(Source data Opens)

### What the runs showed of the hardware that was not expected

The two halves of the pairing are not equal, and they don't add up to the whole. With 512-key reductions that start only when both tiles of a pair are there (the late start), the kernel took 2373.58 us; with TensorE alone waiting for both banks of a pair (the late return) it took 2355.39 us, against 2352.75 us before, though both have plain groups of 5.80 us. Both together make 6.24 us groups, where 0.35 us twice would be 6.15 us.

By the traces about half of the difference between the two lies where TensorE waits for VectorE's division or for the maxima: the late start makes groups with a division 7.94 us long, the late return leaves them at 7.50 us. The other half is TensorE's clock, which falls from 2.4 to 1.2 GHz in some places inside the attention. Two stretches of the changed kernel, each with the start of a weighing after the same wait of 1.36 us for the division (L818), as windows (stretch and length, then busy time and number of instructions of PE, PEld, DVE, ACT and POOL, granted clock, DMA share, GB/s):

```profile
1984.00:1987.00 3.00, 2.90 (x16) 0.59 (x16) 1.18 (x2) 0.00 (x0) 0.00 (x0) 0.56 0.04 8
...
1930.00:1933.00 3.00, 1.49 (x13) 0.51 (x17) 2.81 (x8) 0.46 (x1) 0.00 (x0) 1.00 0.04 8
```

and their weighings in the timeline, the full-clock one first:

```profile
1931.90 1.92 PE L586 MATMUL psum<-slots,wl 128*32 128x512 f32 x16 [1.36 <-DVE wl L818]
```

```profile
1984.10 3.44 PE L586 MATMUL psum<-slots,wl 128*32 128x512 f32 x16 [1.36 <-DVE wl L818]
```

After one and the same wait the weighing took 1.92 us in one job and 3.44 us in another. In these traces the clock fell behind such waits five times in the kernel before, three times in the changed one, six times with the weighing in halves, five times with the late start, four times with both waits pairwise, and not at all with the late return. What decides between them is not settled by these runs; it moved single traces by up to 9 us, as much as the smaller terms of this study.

(Source data Closes)

## What is being asked:
What is needed is a full, exact copy of the records.

## Solution for this exercise:
### What the runs showed of the hardware that was not expected

The two halves of the pairing are not equal, and they don't add up to the whole. With 512-key reductions that start only when both tiles of a pair are there (the late start), the kernel took 2373.58 us; with TensorE alone waiting for both banks of a pair (the late return) it took 2355.39 us, against 2352.75 us before, though both have plain groups of 5.80 us. Both together make 6.24 us groups, where 0.35 us twice would be 6.15 us.

By the traces about half of the difference between the two lies where TensorE waits for VectorE's division or for the maxima: the late start makes groups with a division 7.94 us long, the late return leaves them at 7.50 us. The other half is TensorE's clock, which falls from 2.4 to 1.2 GHz in some places inside the attention. Two stretches of the changed kernel, each with the start of a weighing after the same wait of 1.36 us for the division (L818), as windows (stretch and length, then busy time and number of instructions of PE, PEld, DVE, ACT and POOL, granted clock, DMA share, GB/s):

```profile
1984.00:1987.00 3.00, 2.90 (x16) 0.59 (x16) 1.18 (x2) 0.00 (x0) 0.00 (x0) 0.56 0.04 8
...
1930.00:1933.00 3.00, 1.49 (x13) 0.51 (x17) 2.81 (x8) 0.46 (x1) 0.00 (x0) 1.00 0.04 8
```

and their weighings in the timeline, the full-clock one first:

```profile
1931.90 1.92 PE L586 MATMUL psum<-slots,wl 128*32 128x512 f32 x16 [1.36 <-DVE wl L818]
```

```profile
1984.10 3.44 PE L586 MATMUL psum<-slots,wl 128*32 128x512 f32 x16 [1.36 <-DVE wl L818]
```

After one and the same wait the weighing took 1.92 us in one job and 3.44 us in another. In these traces the clock fell behind such waits five times in the kernel before, three times in the changed one, six times with the weighing in halves, five times with the late start, four times with both waits pairwise, and not at all with the late return. What decides between them is not settled by these runs; it moved single traces by up to 9 us, as much as the smaller terms of this study.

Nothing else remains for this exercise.